**Task:**
Print every line of the listing exactly, please.

**Data under study:**

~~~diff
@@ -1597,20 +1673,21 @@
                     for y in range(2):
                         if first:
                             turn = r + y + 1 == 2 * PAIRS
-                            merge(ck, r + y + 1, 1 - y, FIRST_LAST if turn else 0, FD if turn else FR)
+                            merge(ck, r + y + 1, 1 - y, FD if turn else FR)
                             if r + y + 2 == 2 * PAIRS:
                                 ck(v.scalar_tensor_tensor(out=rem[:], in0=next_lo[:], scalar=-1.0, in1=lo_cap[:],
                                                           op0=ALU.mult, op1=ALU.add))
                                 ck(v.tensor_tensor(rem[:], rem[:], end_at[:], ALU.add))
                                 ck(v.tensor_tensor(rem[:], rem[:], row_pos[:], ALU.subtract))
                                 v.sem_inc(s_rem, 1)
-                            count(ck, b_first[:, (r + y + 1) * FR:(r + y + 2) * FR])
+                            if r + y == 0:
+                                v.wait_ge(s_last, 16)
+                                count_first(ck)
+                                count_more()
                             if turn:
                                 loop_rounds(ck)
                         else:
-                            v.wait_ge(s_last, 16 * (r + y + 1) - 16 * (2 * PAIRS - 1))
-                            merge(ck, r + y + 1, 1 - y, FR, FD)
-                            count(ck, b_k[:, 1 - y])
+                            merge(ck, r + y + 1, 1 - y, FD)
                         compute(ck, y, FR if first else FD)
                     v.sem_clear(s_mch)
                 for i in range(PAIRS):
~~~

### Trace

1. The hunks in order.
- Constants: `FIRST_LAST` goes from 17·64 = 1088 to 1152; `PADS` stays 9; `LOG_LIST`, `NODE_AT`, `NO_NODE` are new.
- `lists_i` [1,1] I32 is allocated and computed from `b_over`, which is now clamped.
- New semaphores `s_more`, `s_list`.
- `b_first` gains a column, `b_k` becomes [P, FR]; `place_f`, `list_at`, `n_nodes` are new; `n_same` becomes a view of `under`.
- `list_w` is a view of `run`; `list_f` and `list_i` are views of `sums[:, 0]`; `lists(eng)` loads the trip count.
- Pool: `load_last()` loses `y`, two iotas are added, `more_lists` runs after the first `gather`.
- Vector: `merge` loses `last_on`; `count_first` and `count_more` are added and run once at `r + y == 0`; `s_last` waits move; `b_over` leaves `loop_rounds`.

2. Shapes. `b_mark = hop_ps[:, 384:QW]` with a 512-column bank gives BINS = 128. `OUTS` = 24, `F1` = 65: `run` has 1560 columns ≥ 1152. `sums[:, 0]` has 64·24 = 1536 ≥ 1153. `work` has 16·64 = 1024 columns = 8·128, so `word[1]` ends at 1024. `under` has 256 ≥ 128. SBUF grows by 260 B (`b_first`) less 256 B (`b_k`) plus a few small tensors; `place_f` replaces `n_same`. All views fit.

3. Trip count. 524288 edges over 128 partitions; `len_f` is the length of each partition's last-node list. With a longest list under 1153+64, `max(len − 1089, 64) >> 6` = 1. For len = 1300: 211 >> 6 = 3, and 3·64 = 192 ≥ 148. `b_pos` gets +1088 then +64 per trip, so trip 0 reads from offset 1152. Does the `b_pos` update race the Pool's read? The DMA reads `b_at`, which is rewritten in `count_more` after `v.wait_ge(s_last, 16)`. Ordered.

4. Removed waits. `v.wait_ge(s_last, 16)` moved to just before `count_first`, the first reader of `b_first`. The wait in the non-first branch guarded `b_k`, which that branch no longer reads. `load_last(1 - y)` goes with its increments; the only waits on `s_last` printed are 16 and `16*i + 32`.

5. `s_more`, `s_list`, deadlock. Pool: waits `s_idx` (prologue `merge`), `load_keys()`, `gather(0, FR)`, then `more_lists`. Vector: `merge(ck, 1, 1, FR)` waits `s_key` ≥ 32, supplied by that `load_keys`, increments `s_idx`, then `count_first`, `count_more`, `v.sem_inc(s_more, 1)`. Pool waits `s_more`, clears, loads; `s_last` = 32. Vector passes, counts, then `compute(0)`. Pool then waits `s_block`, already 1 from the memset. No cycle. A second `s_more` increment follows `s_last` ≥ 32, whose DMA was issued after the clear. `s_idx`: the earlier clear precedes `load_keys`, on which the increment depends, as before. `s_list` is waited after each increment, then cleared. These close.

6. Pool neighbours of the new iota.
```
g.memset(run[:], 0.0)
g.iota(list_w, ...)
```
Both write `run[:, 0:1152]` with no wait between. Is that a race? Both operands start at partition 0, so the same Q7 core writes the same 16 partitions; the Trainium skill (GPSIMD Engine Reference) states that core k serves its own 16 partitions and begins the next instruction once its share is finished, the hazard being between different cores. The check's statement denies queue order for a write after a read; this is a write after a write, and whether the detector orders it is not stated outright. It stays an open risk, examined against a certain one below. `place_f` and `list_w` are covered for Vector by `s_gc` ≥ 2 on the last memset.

**Response area:**
~~~diff
@@ -1597,20 +1673,21 @@
                     for y in range(2):
                         if first:
                             turn = r + y + 1 == 2 * PAIRS
-                            merge(ck, r + y + 1, 1 - y, FIRST_LAST if turn else 0, FD if turn else FR)
+                            merge(ck, r + y + 1, 1 - y, FD if turn else FR)
                             if r + y + 2 == 2 * PAIRS:
                                 ck(v.scalar_tensor_tensor(out=rem[:], in0=next_lo[:], scalar=-1.0, in1=lo_cap[:],
                                                           op0=ALU.mult, op1=ALU.add))
                                 ck(v.tensor_tensor(rem[:], rem[:], end_at[:], ALU.add))
                                 ck(v.tensor_tensor(rem[:], rem[:], row_pos[:], ALU.subtract))
                                 v.sem_inc(s_rem, 1)
-                            count(ck, b_first[:, (r + y + 1) * FR:(r + y + 2) * FR])
+                            if r + y == 0:
+                                v.wait_ge(s_last, 16)
+                                count_first(ck)
+                                count_more()
                             if turn:
                                 loop_rounds(ck)
                         else:
-                            v.wait_ge(s_last, 16 * (r + y + 1) - 16 * (2 * PAIRS - 1))
-                            merge(ck, r + y + 1, 1 - y, FR, FD)
-                            count(ck, b_k[:, 1 - y])
+                            merge(ck, r + y + 1, 1 - y, FD)
                         compute(ck, y, FR if first else FD)
                     v.sem_clear(s_mch)
                 for i in range(PAIRS):
~~~

### Trace

1. The hunks in order.
- Constants: `FIRST_LAST` goes from 17·64 = 1088 to 1152; `PADS` stays 9; `LOG_LIST`, `NODE_AT`, `NO_NODE` are new.
- `lists_i` [1,1] I32 is allocated and computed from `b_over`, which is now clamped.
- New semaphores `s_more`, `s_list`.
- `b_first` gains a column, `b_k` becomes [P, FR]; `place_f`, `list_at`, `n_nodes` are new; `n_same` becomes a view of `under`.
- `list_w` is a view of `run`; `list_f` and `list_i` are views of `sums[:, 0]`; `lists(eng)` loads the trip count.
- Pool: `load_last()` loses `y`, two iotas are added, `more_lists` runs after the first `gather`.
- Vector: `merge` loses `last_on`; `count_first` and `count_more` are added and run once at `r + y == 0`; `s_last` waits move; `b_over` leaves `loop_rounds`.

2. Shapes. `b_mark = hop_ps[:, 384:QW]` with a 512-column bank gives BINS = 128. `OUTS` = 24, `F1` = 65: `run` has 1560 columns ≥ 1152. `sums[:, 0]` has 64·24 = 1536 ≥ 1153. `work` has 16·64 = 1024 columns = 8·128, so `word[1]` ends at 1024. `under` has 256 ≥ 128. SBUF grows by 260 B (`b_first`) less 256 B (`b_k`) plus a few small tensors; `place_f` replaces `n_same`. All views fit.

3. Trip count. 524288 edges over 128 partitions; `len_f` is the length of each partition's last-node list. With a longest list under 1153+64, `max(len − 1089, 64) >> 6` = 1. For len = 1300: 211 >> 6 = 3, and 3·64 = 192 ≥ 148. `b_pos` gets +1088 then +64 per trip, so trip 0 reads from offset 1152. Does the `b_pos` update race the Pool's read? The DMA reads `b_at`, which is rewritten in `count_more` after `v.wait_ge(s_last, 16)`. Ordered.

4. Removed waits. `v.wait_ge(s_last, 16)` moved to just before `count_first`, the first reader of `b_first`. The wait in the non-first branch guarded `b_k`, which that branch no longer reads. `load_last(1 - y)` goes with its increments; the only waits on `s_last` printed are 16 and `16*i + 32`.

5. `s_more`, `s_list`, deadlock. Pool: waits `s_idx` (prologue `merge`), `load_keys()`, `gather(0, FR)`, then `more_lists`. Vector: `merge(ck, 1, 1, FR)` waits `s_key` ≥ 32, supplied by that `load_keys`, increments `s_idx`, then `count_first`, `count_more`, `v.sem_inc(s_more, 1)`. Pool waits `s_more`, clears, loads; `s_last` = 32. Vector passes, counts, then `compute(0)`. Pool then waits `s_block`, already 1 from the memset. No cycle. A second `s_more` increment follows `s_last` ≥ 32, whose DMA was issued after the clear. `s_idx`: the earlier clear precedes `load_keys`, on which the increment depends, as before. `s_list` is waited after each increment, then cleared. These close.

6. Pool neighbours of the new iota.
```
g.memset(run[:], 0.0)
g.iota(list_w, ...)
```
Both write `run[:, 0:1152]` with no wait between. Is that a race? Both operands start at partition 0, so the same Q7 core writes the same 16 partitions; the Trainium skill (GPSIMD Engine Reference) states that core k serves its own 16 partitions and begins the next instruction once its share is finished, the hazard being between different cores. The check's statement denies queue order for a write after a read; this is a write after a write, and whether the detector orders it is not stated outright. It stays an open risk, examined against a certain one below. `place_f` and `list_w` are covered for Vector by `s_gc` ≥ 2 on the last memset.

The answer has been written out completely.